Che esperienza è stata ricantare le canzoni in inglese e che differenza c’è nel live?

Da una parte è stato più divertente: avevo molta più familiarità con le musiche che sono rimaste invariate e quindi mi sono potuta più concentrare sull’interpretazione. Come cantante nel passato ho cantato molte cover in inglese, e continuo a farlo, oppure in Dove sei tu c’è Give it back che è nata in inglese; in questo caso invece, per la prima volta, mi sono trovata ad interpretare una canzone su una mia melodia. Anche se in generale è la pronuncia nei live, soprattutto, la cosa che più mi preoccupa.

Sta già pensando a nuovi progetti?

Io non smetto mai di scrivere, anche se questo è il momento in cui riprendo in mano gli appunti per lavorarci su con più cognizione. Sento l’esigenza di staccarmi da questo disco. In fondo sono due anni che canto le canzoni di Dove sei tu, ma solo ora sto dedicandomi seriamente al materiale nuovo.
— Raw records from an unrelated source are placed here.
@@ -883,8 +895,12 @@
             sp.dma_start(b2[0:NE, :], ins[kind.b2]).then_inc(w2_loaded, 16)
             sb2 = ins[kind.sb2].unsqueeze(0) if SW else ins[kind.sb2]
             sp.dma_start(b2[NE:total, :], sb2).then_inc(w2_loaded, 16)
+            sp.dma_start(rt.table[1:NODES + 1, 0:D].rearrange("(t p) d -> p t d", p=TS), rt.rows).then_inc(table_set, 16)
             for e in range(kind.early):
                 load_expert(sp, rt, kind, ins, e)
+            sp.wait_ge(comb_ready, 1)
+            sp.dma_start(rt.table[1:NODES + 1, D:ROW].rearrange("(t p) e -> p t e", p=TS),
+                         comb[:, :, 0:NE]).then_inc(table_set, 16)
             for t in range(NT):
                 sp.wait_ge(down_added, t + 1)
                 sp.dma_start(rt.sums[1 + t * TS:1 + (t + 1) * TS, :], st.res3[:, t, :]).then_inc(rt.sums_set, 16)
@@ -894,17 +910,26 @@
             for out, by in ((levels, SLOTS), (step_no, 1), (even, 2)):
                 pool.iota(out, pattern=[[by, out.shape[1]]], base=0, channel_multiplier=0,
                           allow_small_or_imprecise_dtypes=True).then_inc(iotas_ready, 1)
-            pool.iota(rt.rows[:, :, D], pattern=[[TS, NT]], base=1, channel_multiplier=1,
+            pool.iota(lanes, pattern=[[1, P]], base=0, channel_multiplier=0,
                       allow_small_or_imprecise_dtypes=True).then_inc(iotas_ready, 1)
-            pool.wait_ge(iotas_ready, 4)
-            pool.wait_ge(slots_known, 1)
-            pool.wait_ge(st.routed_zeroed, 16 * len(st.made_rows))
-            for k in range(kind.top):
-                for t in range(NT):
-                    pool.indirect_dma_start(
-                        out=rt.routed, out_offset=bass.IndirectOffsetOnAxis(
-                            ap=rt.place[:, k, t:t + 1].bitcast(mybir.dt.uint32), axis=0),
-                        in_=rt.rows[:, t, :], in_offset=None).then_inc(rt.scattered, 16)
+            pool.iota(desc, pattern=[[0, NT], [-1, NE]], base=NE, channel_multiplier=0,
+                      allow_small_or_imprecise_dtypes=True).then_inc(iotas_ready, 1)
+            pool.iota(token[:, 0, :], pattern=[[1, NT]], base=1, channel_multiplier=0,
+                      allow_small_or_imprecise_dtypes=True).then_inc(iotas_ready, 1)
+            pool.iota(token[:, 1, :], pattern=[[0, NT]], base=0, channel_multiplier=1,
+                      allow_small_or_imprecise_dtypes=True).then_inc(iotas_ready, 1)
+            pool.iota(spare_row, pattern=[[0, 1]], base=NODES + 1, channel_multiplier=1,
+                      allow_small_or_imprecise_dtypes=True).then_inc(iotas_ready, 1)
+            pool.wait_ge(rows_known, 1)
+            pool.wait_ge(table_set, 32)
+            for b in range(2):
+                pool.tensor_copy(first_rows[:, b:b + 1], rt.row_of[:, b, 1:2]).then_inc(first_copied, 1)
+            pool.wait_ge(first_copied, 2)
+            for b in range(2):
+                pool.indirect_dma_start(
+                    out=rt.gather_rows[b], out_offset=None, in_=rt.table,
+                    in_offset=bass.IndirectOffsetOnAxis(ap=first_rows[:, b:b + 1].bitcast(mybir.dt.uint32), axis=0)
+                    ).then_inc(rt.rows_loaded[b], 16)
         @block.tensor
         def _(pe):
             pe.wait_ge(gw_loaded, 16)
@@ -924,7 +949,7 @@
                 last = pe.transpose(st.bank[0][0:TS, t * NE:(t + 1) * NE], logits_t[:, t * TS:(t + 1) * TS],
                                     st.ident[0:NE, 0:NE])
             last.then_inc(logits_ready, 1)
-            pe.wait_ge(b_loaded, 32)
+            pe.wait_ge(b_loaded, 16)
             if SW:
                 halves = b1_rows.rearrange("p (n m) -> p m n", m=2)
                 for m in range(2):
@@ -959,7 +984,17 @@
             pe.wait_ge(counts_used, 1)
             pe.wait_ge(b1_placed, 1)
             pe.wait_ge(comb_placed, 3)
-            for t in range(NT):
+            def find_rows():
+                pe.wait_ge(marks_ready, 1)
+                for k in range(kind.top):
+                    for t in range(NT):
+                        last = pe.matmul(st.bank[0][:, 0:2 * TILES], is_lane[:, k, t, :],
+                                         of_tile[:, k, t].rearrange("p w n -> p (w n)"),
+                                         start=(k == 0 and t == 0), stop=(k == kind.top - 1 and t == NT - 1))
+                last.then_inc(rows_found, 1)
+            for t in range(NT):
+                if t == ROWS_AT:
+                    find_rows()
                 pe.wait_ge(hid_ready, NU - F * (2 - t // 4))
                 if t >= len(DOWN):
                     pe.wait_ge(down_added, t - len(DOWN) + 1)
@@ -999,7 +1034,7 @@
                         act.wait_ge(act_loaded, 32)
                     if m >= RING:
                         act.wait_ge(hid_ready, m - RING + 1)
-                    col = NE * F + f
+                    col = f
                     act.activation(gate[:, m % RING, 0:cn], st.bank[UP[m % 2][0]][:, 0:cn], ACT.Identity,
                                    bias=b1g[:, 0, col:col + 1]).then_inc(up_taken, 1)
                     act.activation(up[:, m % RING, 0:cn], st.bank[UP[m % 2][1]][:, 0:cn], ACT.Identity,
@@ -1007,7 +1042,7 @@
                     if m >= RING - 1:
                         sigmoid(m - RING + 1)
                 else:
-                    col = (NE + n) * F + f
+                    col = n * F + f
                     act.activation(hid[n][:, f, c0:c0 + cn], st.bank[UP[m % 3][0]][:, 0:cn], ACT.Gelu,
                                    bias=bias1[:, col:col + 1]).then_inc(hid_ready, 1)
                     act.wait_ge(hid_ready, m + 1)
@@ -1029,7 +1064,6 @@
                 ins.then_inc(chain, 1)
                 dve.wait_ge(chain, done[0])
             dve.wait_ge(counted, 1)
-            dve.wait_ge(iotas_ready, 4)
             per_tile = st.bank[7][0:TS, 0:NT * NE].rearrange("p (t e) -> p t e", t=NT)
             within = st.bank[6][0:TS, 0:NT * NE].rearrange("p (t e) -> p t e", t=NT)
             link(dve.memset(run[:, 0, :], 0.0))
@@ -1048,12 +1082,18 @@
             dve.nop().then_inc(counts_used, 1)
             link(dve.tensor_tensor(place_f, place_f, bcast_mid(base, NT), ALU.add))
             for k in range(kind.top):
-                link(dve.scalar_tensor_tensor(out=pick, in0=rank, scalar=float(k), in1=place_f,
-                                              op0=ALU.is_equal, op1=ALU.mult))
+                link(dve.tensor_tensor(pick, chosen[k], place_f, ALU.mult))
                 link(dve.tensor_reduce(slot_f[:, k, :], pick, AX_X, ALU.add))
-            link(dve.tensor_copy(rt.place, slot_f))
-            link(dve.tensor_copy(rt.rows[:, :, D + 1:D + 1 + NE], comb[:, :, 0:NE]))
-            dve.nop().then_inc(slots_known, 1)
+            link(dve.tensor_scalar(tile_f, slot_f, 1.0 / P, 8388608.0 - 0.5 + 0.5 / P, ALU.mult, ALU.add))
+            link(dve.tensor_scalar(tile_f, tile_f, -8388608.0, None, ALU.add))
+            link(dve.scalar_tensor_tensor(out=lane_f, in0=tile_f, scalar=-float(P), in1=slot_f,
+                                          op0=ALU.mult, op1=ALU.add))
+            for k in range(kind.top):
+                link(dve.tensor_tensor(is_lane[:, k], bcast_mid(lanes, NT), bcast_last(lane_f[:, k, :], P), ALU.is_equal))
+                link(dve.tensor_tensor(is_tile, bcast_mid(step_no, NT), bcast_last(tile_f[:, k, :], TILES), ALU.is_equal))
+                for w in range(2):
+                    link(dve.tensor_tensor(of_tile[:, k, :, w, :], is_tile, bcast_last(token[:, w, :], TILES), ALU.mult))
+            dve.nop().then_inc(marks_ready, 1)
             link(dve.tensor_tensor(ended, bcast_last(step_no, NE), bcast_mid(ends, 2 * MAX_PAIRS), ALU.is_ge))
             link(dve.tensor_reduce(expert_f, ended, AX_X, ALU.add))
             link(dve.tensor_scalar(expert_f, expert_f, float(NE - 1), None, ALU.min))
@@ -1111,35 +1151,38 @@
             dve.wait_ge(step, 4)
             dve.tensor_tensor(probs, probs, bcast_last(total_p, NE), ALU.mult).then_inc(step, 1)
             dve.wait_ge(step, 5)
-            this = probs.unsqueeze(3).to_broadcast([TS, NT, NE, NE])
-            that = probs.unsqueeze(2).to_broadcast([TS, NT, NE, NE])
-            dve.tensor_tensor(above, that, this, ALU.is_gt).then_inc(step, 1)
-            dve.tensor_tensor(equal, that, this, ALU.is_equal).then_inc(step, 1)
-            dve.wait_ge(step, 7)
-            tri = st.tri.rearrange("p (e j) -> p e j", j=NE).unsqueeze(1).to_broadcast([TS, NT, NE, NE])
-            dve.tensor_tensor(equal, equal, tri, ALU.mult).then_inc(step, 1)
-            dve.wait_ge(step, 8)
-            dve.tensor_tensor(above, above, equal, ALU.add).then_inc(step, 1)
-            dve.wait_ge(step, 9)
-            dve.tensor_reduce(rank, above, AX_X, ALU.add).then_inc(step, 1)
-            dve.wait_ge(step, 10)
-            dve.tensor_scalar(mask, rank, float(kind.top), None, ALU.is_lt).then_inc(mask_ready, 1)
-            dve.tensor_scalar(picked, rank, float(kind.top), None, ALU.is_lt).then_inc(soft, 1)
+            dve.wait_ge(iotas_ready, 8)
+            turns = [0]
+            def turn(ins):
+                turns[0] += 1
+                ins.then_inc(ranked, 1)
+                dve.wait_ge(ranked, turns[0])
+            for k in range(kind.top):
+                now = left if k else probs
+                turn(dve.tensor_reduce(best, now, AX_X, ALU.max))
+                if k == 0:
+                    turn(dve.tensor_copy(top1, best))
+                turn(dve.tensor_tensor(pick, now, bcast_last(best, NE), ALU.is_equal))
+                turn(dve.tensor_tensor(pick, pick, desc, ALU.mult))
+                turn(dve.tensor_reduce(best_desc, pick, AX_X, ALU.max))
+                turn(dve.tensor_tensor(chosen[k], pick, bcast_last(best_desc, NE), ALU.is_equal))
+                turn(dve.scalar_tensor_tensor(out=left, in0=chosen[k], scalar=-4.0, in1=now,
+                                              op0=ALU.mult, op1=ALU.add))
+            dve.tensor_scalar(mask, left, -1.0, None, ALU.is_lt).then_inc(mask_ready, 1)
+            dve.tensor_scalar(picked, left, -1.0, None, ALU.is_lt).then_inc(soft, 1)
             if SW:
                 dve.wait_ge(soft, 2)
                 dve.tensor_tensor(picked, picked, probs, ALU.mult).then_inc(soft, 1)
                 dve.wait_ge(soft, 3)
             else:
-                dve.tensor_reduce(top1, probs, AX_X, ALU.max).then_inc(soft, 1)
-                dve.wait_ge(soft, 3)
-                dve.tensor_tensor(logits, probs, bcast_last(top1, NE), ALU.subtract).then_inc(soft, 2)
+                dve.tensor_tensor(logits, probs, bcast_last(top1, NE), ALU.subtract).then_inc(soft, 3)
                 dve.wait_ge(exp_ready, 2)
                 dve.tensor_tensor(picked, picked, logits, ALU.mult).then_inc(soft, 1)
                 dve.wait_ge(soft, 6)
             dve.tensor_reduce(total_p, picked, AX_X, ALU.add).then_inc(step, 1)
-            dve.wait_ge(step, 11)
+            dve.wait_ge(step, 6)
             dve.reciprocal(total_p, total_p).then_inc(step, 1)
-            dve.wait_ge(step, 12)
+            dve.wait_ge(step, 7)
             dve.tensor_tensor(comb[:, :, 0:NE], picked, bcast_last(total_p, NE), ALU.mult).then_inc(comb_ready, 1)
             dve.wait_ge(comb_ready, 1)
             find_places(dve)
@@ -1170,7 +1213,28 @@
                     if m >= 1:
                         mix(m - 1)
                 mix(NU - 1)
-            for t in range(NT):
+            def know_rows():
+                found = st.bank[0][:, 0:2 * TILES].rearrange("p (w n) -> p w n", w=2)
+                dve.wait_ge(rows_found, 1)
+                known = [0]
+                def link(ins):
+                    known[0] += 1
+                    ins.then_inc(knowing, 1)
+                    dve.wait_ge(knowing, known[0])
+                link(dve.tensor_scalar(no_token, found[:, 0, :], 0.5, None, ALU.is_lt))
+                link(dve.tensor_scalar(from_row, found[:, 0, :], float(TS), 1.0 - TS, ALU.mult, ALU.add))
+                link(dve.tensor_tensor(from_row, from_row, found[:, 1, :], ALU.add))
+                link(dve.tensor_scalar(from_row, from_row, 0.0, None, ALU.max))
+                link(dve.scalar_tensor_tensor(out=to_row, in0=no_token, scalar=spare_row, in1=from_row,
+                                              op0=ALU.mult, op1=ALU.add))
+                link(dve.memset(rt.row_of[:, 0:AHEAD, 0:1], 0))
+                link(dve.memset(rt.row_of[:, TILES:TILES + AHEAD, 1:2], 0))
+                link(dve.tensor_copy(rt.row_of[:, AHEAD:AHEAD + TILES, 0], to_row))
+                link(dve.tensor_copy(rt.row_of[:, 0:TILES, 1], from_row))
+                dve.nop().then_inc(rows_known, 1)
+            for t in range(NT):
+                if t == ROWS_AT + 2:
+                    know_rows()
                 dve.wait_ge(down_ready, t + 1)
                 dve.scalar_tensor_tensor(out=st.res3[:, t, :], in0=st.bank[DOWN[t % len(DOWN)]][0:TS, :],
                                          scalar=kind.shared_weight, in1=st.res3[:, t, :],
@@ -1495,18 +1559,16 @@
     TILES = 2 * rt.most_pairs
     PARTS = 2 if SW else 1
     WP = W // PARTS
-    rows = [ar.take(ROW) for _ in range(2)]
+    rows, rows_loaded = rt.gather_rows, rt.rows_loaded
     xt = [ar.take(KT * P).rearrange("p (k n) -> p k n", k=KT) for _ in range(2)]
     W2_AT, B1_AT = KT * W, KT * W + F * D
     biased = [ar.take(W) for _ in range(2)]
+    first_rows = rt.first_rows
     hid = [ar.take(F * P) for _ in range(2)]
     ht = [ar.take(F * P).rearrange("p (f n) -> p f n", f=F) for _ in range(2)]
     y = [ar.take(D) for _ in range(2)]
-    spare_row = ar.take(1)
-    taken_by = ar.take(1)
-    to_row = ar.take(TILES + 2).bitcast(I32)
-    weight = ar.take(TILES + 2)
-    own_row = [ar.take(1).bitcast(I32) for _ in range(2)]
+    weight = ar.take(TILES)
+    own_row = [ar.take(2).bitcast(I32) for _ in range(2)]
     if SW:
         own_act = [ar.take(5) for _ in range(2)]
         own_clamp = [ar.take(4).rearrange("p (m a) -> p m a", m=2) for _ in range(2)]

Devo dire che dicembre è andato via senza che toccassi una canzone, per via della promozione di Cristina Donà. L’intenzione è quella di scrivere magari a quattro mani, o di reinterpretare le canzoni in inglese come in questo caso. Un po’, come dicevo, per il mio passato di interprete, e un po’ perché è bello avere la possibilità di allargare il mercato sia per le vendite sia per un pubblico più vasto che esiste. Anche se è chiaro che il mio sogno è quello di girare il mondo cantando le mie canzoni in italiano.